Una nuova grana legale colpisce la mela morsicata, questa volta negli Stati Uniti. Apple si ritrova infatti al centro di una class action da 32,5 miliardi di dollari, circa 30 miliardi di euro, presentata nell’Illinois. L’accusa è pesante e riguarda un tema delicato come la privacy: la società avrebbe raccolto dati biometrici dalle fotografie degli utenti senza aver mai chiesto un consenso davvero informato.
Il punto della questione ruota attorno a uno strumento che quasi tutti conoscono e usano ogni giorno. Nel mirino c’è l’app Foto di iPhone, quella che organizza gli scatti e raggruppa le persone che compaiono nelle immagini. Secondo la denuncia, questa funzione andrebbe ben oltre la semplice comodità di ritrovare le foto degli amici o dei familiari.

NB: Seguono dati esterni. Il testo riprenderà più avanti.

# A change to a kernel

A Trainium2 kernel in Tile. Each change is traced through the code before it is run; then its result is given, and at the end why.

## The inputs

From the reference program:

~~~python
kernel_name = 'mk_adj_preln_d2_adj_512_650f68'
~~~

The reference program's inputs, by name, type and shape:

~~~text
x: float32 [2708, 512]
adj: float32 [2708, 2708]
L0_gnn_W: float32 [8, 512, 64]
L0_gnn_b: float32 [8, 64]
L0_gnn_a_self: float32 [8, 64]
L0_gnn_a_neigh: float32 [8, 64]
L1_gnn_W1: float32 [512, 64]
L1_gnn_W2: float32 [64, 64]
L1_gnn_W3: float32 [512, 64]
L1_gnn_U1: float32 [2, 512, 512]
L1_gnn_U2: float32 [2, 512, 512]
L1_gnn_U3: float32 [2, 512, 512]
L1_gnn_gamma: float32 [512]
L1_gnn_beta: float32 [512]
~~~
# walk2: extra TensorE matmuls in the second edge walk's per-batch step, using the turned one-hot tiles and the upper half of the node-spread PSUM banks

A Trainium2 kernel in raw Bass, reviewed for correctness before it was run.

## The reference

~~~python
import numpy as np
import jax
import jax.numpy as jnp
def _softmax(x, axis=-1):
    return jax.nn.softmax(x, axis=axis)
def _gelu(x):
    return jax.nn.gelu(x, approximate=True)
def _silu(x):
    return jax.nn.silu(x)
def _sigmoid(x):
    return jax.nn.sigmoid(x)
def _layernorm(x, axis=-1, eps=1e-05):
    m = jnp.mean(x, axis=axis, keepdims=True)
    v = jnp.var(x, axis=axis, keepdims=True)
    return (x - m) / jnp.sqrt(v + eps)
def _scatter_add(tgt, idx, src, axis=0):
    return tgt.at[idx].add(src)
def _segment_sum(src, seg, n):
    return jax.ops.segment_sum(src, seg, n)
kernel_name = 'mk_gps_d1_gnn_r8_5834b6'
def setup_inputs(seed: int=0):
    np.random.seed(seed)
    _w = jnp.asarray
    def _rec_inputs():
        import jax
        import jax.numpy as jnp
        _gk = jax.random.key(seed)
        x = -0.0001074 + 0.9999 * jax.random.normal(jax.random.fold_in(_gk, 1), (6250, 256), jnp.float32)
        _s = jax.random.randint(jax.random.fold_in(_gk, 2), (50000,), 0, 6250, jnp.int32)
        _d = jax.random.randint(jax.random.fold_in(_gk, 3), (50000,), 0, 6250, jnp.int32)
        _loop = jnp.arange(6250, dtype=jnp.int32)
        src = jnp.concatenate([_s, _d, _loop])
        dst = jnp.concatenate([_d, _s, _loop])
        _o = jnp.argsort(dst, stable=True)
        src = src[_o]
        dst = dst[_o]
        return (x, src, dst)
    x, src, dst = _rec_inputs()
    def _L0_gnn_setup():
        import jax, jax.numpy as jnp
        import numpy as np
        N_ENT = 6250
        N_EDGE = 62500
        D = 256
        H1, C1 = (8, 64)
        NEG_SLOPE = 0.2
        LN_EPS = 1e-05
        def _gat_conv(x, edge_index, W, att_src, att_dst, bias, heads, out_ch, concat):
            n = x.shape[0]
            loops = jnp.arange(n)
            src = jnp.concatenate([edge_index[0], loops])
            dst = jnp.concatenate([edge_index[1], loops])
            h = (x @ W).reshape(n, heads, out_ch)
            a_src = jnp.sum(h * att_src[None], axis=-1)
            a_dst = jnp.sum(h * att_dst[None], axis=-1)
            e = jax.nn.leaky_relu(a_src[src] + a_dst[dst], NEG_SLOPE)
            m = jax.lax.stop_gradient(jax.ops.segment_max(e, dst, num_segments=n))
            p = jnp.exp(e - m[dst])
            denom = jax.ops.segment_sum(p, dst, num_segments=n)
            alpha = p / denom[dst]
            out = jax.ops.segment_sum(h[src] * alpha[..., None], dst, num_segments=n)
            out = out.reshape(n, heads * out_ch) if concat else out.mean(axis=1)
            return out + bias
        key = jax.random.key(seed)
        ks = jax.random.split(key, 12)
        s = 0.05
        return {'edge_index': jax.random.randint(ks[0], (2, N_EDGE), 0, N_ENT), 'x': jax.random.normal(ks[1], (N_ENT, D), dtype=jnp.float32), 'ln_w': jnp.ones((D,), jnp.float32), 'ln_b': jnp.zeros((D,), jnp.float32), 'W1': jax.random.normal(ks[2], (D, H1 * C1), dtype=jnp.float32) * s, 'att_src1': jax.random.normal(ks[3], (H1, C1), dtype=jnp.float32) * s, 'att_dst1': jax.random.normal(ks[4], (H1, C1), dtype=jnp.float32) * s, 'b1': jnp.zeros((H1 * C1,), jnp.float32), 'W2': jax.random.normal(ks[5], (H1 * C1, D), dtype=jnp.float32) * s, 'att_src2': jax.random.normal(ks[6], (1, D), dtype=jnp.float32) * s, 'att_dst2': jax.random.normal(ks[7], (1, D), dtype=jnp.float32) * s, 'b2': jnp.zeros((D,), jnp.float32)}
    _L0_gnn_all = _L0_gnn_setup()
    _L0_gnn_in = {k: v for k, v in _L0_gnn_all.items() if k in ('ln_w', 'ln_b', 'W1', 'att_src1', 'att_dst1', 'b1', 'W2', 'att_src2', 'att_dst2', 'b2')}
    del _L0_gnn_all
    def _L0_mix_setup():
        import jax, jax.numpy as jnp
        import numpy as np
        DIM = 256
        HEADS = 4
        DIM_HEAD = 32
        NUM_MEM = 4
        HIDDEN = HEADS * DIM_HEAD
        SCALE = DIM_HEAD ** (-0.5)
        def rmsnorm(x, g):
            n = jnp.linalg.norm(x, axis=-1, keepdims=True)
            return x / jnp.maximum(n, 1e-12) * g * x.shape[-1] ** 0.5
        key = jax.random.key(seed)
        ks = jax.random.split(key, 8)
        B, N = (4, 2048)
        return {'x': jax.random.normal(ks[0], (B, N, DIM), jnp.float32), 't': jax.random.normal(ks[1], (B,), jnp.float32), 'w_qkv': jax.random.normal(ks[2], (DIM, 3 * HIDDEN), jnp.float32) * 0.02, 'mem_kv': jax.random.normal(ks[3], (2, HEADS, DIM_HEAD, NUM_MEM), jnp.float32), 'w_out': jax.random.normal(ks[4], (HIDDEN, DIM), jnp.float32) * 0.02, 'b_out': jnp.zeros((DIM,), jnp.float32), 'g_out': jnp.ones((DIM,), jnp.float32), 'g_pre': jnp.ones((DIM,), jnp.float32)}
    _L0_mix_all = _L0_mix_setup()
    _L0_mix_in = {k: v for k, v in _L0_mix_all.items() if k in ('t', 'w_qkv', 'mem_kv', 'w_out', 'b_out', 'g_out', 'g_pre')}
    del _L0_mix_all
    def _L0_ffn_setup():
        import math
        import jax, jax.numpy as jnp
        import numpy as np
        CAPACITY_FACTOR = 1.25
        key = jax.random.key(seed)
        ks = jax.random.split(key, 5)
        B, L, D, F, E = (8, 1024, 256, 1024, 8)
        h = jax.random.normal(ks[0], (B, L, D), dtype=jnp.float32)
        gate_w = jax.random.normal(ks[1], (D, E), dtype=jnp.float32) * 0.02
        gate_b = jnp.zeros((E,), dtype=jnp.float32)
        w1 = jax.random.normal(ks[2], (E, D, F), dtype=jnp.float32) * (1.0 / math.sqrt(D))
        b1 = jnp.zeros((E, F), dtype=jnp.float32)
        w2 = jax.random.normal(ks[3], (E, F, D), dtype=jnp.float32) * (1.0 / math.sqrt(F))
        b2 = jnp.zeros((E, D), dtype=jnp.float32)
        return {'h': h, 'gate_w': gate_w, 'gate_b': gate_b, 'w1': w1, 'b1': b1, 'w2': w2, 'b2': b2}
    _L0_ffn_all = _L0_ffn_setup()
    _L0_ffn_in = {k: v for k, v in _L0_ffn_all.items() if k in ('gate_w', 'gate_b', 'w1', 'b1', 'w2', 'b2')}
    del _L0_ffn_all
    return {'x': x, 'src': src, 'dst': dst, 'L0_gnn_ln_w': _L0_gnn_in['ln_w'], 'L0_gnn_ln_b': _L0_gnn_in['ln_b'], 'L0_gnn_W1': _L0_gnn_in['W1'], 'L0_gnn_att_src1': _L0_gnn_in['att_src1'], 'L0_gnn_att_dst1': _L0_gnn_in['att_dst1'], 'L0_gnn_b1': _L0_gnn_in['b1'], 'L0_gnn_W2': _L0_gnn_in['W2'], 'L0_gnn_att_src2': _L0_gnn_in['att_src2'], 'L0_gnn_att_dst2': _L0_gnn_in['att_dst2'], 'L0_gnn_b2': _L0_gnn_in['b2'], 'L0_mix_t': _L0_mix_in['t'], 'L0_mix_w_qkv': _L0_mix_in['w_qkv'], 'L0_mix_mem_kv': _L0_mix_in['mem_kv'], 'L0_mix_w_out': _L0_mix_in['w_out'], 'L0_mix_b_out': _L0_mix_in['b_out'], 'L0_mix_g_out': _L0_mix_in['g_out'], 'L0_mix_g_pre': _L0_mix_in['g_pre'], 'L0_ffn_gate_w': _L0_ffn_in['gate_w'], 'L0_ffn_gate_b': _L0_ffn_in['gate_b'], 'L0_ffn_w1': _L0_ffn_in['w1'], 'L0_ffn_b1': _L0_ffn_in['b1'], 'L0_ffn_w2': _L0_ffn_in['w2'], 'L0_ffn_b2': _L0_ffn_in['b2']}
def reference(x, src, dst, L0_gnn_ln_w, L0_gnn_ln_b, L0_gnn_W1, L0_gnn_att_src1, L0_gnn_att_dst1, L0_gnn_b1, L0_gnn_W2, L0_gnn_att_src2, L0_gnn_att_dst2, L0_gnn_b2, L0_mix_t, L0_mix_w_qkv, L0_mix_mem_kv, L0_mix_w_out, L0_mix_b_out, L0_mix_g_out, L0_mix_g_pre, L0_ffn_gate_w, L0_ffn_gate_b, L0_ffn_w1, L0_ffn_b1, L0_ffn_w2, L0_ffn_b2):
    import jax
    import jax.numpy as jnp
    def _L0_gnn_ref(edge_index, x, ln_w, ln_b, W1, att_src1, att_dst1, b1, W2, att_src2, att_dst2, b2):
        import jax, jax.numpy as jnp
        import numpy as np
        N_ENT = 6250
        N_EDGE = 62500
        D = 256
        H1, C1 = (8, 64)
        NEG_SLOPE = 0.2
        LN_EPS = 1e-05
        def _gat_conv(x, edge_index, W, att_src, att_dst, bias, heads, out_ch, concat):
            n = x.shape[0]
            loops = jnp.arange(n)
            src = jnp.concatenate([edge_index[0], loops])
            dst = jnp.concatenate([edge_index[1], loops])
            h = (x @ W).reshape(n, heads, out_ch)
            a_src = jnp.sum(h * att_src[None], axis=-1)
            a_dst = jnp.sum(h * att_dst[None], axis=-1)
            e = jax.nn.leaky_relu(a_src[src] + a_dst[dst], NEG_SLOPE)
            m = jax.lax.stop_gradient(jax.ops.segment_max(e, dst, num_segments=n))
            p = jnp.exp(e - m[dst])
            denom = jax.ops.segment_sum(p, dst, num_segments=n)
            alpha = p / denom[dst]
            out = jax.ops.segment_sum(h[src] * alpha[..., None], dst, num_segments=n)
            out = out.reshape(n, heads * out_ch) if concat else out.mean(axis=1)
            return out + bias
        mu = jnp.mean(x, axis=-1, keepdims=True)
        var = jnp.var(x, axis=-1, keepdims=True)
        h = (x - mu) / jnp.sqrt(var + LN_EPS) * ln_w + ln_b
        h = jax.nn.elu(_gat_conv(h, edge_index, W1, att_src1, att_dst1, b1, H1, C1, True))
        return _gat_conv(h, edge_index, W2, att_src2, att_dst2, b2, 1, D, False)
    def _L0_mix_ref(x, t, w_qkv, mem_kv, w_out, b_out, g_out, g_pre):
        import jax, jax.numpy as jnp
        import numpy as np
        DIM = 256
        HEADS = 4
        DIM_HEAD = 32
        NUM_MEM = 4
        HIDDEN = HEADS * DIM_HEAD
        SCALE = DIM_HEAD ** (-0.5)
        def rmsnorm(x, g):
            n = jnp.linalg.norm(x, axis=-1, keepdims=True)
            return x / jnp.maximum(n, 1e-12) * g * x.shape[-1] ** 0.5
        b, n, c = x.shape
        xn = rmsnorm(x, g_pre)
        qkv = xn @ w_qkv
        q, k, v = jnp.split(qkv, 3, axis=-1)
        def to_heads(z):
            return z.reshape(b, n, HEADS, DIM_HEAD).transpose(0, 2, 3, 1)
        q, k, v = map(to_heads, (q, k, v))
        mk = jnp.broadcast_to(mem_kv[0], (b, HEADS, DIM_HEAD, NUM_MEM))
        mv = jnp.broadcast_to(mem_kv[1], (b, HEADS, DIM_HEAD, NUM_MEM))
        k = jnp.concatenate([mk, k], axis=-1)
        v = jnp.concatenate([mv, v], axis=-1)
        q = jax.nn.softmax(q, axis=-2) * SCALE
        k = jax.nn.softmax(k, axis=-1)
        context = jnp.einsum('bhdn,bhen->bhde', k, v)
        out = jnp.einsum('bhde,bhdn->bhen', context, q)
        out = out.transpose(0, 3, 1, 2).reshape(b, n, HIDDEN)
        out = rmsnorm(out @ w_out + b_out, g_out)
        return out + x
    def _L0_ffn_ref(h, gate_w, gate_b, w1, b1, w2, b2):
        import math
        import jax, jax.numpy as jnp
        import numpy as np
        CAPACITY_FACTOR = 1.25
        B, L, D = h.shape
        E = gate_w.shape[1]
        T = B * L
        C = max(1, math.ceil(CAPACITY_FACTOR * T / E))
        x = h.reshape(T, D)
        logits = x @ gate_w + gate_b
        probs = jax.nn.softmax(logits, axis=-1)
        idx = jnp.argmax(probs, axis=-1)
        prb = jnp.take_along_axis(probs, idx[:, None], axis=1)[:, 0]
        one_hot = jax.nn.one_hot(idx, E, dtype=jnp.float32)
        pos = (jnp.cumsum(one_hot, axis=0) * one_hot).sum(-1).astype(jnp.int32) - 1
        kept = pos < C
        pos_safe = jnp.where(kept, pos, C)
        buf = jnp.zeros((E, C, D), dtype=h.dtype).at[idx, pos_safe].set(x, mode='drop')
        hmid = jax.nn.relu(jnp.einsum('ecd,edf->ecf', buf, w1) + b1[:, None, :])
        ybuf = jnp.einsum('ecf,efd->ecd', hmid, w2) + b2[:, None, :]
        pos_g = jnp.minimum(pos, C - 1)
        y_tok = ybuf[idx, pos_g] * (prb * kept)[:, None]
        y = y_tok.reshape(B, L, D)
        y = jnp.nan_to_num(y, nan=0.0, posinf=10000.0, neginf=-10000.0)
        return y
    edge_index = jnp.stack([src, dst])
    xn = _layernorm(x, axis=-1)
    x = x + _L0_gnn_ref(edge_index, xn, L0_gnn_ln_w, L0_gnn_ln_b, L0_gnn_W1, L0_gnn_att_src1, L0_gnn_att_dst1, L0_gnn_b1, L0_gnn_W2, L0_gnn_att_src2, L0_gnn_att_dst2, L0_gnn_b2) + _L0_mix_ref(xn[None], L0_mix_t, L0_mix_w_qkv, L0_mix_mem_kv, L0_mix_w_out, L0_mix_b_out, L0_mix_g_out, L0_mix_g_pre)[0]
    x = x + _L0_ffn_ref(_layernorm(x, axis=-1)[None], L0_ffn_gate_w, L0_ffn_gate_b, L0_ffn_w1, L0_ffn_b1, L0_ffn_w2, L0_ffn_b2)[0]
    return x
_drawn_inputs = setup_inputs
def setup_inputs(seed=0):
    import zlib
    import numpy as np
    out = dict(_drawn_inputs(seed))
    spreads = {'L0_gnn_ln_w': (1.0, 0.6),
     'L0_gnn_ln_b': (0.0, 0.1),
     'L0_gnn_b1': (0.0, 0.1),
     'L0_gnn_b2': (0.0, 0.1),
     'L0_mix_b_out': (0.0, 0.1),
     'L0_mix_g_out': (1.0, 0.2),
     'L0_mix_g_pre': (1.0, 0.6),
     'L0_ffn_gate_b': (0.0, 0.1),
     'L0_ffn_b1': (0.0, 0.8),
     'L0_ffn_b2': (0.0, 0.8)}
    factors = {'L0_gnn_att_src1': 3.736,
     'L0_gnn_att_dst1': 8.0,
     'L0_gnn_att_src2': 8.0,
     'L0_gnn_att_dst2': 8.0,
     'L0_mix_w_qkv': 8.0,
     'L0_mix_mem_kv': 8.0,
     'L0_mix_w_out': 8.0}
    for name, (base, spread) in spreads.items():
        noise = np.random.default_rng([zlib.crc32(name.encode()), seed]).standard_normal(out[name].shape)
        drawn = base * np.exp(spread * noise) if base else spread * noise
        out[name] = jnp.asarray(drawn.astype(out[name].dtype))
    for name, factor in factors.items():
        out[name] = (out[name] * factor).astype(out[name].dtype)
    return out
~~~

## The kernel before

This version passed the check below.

Cosa farebbe davvero l’app Foto secondo l’accusa
Il meccanismo descritto dai legali è piuttosto dettagliato. L’app sfrutterebbe la tecnologia di riconoscimento facciale per scansionare chiunque appaia nelle foto, creando poi una sorta di impronta del volto per ogni singola persona presente nella galleria. Una volta accumulati abbastanza campioni, entrerebbe in gioco un algoritmo capace di identificare l’utente stesso del dispositivo.
Tutti questi dati, stando a quanto sostenuto, resterebbero memorizzati sul telefono all’interno della stessa app. Non solo. Dalla denuncia emerge anche un altro aspetto che complica il quadro: fotografie e informazioni collegate verrebbero sincronizzate tra i vari dispositivi attraverso iCloud, il servizio cloud della casa di Cupertino. In pratica, quei dati passerebbero da un apparecchio all’altro senza che l’utente ne abbia piena consapevolezza.
I numeri della causa fanno impressione. Le persone potenzialmente danneggiate sarebbero 6,5 milioni nel solo Illinois, e questo spiega la cifra monstre richiesta. Se dovesse perdere, Apple si troverebbe a fare i conti con un esborso che sfiora appunto i 32,5 miliardi di dollari, una somma capace di lasciare il segno anche nei bilanci di un colosso così solido.
La difesa di Apple e i dubbi sui dati raccolti
Per ora la reazione della società è stata prudente ma decisa. Apple ha tentato di far archiviare l’intera vicenda, giocando su un aspetto tecnico non da poco. In sostanza mette in dubbio che i suoi processi possano essere davvero considerati identificatori biometrici nel senso previsto dalla legge dell’Illinois, che su questi temi è tra le più severe negli Stati Uniti.
L’azienda insiste su un concetto preciso. Le garanzie a tutela della privacy esisterebbero già e sarebbero integrate nel sistema. I vettori matematici usati per organizzare gli album, spiega la difesa, non permetterebbero di ricostruire un volto vero e proprio e non sarebbero in alcun modo collegati al nome o all’identità reale di una persona. Detto altrimenti, secondo Apple si tratterebbe di semplici strumenti tecnici per mettere ordine tra migliaia di scatti, non di un archivio biometrico nascosto.
La partita legale è appena cominciata e il confronto tra le due tesi si preannuncia lungo. Da una parte c’è chi sostiene che l’utente medio non abbia mai realmente compreso cosa accadesse alle proprie foto. Dall’altra c’è la posizione di chi rivendica un approccio alla privacy costruito proprio per proteggere le informazioni personali direttamente sul dispositivo. Il valore economico della disputa e il numero enorme di persone coinvolte rendono questo caso uno dei più delicati che la casa di Cupertino si trovi ad affrontare sul fronte della gestione dei dati degli utenti.